Please take the records that follow and repeat exactly the lines starting with the line with "- ACT: x1t moves" and going on through the line with "2. Extents. HJ=1232, and".

** DATA PROVIDED follows **

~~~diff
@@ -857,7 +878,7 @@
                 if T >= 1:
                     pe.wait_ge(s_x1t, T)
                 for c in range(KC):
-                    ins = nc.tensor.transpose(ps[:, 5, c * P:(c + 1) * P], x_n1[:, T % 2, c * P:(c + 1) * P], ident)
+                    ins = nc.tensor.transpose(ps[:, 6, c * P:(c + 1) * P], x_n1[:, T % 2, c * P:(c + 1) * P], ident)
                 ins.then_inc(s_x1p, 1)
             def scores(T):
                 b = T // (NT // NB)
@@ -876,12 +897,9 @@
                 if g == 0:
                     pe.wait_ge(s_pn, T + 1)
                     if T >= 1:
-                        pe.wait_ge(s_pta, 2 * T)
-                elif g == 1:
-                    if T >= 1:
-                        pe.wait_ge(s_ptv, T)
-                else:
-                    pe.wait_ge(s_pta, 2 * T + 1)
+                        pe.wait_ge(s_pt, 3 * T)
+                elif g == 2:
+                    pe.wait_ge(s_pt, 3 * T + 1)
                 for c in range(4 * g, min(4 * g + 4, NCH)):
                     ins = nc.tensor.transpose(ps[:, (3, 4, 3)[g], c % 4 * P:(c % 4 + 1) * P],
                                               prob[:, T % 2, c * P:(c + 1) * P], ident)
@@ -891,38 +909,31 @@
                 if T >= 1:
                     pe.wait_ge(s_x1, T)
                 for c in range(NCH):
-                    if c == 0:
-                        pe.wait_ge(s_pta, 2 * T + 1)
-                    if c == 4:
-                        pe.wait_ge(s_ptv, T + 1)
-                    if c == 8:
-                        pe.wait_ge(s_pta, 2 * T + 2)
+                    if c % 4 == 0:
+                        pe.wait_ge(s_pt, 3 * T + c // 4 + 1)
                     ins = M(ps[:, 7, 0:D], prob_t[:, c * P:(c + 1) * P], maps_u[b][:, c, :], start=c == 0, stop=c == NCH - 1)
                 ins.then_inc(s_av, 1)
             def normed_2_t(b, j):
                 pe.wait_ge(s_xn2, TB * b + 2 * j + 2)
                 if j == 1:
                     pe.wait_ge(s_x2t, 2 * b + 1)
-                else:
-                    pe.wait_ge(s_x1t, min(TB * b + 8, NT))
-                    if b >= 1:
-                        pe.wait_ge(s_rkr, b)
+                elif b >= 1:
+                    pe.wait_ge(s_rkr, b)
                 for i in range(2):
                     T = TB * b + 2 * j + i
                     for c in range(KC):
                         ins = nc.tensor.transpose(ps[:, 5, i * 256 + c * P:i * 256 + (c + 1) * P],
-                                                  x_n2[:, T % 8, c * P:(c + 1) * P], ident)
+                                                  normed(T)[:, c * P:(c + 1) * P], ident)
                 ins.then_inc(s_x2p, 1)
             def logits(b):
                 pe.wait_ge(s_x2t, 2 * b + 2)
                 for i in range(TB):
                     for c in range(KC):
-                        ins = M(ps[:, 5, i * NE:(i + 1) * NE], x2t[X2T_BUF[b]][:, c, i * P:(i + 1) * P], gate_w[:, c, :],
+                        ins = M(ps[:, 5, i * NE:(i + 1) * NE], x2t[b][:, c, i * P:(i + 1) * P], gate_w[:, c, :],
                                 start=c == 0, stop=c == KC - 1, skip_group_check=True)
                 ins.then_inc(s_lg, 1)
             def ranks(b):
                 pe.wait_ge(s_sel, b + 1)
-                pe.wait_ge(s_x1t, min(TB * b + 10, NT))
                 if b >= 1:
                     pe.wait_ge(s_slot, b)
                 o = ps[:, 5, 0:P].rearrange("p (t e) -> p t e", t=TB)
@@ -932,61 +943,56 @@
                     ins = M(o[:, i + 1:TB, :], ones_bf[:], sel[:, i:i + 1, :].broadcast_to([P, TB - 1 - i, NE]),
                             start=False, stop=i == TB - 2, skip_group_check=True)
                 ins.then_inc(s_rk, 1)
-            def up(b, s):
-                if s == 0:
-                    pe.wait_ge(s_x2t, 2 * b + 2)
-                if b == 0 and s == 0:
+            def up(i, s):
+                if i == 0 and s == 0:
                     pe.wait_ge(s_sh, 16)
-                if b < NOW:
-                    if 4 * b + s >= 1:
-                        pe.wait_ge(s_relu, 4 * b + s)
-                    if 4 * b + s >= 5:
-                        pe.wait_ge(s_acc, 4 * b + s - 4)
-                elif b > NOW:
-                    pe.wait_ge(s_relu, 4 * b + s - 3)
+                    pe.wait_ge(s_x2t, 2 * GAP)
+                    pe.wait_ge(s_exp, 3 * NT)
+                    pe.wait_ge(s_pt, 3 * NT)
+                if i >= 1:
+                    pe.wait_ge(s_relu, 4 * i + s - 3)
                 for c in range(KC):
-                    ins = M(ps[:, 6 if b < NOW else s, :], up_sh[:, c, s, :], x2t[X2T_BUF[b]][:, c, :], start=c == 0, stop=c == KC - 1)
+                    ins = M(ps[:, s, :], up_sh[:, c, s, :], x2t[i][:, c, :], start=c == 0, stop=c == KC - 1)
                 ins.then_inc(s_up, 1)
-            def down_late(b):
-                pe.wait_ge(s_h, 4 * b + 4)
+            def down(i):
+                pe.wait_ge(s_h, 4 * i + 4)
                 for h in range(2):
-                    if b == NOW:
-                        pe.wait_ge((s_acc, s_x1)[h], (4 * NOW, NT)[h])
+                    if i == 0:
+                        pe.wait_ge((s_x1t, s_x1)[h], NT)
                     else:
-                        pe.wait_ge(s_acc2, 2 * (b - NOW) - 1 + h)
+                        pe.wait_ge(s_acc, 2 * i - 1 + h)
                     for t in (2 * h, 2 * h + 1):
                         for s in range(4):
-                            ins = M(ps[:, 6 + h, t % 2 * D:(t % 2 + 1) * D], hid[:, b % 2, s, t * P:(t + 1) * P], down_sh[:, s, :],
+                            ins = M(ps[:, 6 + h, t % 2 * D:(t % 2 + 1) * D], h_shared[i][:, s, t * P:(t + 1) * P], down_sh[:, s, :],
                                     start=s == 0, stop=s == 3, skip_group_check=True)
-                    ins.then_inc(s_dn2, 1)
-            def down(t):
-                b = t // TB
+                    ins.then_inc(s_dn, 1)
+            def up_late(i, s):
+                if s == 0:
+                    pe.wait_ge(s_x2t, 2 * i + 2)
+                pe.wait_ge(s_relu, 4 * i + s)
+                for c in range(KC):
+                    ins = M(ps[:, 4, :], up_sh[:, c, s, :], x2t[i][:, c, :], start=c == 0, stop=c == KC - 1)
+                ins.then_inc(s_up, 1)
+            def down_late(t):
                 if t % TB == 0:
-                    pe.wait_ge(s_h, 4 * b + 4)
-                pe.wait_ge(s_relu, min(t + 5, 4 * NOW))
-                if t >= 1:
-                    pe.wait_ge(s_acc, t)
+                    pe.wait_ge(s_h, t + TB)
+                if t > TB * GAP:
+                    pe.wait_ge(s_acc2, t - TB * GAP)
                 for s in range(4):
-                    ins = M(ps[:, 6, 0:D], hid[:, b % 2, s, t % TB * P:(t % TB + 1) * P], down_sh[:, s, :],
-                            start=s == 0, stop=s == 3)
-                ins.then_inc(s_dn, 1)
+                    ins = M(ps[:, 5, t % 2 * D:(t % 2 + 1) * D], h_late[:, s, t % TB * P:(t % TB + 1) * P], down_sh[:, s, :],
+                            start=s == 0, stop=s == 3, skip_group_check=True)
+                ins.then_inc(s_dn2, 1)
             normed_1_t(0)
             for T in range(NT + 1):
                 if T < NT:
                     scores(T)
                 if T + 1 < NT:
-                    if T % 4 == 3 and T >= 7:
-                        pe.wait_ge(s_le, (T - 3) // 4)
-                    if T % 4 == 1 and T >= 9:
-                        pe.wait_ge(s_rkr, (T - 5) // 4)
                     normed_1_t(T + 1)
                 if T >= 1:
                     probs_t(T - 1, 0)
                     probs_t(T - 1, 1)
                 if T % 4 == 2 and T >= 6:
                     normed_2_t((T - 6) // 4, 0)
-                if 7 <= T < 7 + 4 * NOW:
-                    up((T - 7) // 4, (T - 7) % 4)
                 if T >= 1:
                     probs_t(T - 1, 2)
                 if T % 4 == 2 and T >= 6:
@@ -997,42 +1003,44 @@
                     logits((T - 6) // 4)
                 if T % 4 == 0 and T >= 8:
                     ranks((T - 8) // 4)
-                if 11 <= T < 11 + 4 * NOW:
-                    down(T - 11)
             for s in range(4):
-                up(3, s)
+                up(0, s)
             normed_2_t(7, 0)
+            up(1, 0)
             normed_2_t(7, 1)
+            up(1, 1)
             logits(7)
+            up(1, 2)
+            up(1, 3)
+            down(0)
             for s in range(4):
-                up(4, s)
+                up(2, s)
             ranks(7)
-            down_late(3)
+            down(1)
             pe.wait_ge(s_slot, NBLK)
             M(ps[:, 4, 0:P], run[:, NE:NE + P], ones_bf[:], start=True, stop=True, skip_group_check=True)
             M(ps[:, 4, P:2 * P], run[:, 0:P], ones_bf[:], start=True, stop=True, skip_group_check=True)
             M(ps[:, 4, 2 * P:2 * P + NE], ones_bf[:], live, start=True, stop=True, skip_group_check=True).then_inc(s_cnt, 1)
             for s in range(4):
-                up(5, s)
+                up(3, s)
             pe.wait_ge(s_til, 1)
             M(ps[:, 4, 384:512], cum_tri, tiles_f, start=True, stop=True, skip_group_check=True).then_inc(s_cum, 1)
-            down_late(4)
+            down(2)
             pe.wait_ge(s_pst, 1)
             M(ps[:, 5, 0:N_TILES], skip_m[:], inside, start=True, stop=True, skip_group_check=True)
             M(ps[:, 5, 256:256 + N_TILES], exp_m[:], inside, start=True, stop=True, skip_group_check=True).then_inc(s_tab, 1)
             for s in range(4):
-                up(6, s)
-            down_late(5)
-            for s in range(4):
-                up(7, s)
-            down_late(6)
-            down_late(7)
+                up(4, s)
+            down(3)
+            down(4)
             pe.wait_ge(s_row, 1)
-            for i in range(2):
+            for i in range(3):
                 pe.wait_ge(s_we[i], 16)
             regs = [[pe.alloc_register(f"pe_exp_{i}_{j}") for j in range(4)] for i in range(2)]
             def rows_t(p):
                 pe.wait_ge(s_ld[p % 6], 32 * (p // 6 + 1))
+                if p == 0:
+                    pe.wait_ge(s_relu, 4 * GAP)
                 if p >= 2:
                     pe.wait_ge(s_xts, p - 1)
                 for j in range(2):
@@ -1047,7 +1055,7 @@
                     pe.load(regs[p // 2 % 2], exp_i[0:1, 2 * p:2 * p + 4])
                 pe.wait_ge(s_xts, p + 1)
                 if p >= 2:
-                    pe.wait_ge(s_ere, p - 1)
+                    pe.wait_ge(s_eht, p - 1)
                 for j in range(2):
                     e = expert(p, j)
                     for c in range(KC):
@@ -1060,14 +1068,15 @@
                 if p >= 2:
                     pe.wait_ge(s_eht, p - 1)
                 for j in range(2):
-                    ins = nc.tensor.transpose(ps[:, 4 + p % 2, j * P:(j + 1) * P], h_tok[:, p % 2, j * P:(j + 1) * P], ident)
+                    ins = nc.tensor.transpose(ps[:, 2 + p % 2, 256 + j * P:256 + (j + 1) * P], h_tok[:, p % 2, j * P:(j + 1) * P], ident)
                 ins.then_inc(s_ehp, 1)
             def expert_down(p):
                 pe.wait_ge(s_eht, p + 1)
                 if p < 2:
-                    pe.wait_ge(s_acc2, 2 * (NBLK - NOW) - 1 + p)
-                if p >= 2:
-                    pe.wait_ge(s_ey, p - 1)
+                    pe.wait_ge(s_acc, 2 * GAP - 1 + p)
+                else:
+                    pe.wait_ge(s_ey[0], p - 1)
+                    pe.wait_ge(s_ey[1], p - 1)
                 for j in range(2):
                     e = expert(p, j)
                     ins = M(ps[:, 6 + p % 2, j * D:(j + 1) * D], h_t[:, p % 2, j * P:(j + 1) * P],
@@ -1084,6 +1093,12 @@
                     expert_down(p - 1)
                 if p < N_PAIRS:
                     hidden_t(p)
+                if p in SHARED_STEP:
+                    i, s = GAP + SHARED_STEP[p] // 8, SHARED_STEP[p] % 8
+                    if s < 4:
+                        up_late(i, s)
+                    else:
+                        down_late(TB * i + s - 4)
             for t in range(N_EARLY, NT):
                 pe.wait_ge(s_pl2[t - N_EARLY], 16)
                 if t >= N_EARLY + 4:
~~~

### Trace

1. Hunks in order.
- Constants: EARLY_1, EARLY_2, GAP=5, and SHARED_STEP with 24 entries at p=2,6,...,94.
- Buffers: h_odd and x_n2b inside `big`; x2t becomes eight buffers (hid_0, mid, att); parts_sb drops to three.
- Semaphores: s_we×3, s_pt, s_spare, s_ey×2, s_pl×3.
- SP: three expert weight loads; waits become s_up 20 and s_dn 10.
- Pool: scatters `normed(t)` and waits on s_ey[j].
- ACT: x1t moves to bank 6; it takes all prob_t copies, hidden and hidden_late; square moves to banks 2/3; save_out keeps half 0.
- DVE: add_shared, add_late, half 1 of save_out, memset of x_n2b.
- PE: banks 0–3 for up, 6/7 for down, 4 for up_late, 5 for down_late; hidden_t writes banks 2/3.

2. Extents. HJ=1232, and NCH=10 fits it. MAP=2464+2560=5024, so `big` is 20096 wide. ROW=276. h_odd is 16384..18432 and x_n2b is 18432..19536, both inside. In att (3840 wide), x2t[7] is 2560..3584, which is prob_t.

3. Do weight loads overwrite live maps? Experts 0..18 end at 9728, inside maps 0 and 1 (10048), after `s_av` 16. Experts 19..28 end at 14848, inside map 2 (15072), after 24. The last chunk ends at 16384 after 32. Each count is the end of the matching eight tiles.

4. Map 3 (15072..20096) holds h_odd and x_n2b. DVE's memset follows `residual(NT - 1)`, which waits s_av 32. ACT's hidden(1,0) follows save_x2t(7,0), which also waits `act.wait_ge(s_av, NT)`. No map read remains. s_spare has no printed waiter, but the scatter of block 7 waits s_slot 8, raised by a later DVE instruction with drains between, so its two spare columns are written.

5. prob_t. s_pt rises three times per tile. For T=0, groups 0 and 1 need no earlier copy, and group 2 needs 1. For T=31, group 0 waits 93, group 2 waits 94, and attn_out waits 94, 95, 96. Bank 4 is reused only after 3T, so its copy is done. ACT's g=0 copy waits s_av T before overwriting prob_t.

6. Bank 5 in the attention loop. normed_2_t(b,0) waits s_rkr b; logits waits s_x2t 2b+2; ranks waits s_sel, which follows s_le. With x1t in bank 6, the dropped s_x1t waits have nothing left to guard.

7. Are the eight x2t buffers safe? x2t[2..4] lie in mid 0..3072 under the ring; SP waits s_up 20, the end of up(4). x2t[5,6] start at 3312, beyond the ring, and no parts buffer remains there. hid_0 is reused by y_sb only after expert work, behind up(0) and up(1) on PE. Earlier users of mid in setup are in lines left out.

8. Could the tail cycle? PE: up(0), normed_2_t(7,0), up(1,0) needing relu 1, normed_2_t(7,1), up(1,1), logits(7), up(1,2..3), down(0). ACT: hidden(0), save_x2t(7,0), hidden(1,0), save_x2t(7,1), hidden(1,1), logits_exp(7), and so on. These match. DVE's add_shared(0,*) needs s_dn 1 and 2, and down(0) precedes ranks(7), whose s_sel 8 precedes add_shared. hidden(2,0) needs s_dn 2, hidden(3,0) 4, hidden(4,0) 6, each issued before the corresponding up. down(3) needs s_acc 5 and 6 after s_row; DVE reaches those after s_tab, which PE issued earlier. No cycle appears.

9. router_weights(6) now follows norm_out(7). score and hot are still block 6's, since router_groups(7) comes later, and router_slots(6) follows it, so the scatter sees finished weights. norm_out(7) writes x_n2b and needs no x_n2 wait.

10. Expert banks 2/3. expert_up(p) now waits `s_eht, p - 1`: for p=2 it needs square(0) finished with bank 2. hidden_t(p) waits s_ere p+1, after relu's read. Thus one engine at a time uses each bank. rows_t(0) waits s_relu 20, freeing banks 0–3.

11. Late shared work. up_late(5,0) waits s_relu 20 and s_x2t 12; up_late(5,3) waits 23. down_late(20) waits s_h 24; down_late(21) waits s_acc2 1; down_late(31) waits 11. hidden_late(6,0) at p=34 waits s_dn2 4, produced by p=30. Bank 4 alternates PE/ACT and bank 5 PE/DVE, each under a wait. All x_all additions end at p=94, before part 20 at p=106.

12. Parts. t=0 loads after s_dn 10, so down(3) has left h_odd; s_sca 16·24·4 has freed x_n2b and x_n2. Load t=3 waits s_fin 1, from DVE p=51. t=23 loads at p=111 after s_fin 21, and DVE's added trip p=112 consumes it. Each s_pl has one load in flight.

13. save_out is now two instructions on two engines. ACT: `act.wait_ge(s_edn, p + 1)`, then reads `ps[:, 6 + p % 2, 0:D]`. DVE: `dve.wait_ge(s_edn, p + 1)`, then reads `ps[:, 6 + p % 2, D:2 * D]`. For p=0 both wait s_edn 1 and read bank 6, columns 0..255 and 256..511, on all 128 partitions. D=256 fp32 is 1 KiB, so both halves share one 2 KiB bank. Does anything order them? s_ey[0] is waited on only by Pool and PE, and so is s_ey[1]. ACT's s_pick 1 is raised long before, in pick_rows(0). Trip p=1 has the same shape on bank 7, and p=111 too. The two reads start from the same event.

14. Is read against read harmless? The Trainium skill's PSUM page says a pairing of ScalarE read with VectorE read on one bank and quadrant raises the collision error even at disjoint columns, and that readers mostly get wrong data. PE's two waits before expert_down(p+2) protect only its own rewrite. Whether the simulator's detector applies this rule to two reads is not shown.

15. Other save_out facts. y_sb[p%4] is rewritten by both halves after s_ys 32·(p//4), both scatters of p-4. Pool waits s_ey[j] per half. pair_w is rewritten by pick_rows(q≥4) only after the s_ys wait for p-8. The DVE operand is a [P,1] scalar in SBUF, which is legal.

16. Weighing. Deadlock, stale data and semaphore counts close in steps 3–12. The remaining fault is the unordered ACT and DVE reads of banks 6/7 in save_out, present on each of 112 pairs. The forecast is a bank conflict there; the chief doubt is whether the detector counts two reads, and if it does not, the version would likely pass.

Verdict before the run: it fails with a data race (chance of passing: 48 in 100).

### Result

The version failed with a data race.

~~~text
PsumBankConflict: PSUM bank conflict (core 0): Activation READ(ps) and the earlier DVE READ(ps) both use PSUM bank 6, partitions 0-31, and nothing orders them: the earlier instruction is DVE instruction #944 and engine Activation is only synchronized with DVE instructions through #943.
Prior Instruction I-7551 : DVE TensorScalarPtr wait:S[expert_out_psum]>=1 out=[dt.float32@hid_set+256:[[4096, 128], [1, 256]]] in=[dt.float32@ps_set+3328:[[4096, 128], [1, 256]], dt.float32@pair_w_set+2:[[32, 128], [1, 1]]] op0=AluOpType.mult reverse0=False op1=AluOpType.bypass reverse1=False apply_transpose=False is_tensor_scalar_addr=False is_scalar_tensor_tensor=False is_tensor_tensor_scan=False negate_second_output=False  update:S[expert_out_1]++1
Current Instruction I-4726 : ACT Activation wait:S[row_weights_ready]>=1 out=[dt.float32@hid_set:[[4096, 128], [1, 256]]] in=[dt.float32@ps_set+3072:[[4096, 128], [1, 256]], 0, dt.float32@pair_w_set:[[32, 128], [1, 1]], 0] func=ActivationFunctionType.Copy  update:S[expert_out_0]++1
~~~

** End of DATA PROVIDED **

## WRITTEN RESPONSE
- ACT: x1t moves to bank 6; it takes all prob_t copies, hidden and hidden_late; square moves to banks 2/3; save_out keeps half 0.
- DVE: add_shared, add_late, half 1 of save_out, memset of x_n2b.
- PE: banks 0–3 for up, 6/7 for down, 4 for up_late, 5 for down_late; hidden_t writes banks 2/3.

2. Extents. HJ=1232, and NCH=10 fits it. MAP=2464+2560=5024, so `big` is 20096 wide. ROW=276. h_odd is 16384..18432 and x_n2b is 18432..19536, both inside. In att (3840 wide), x2t[7] is 2560..3584, which is prob_t.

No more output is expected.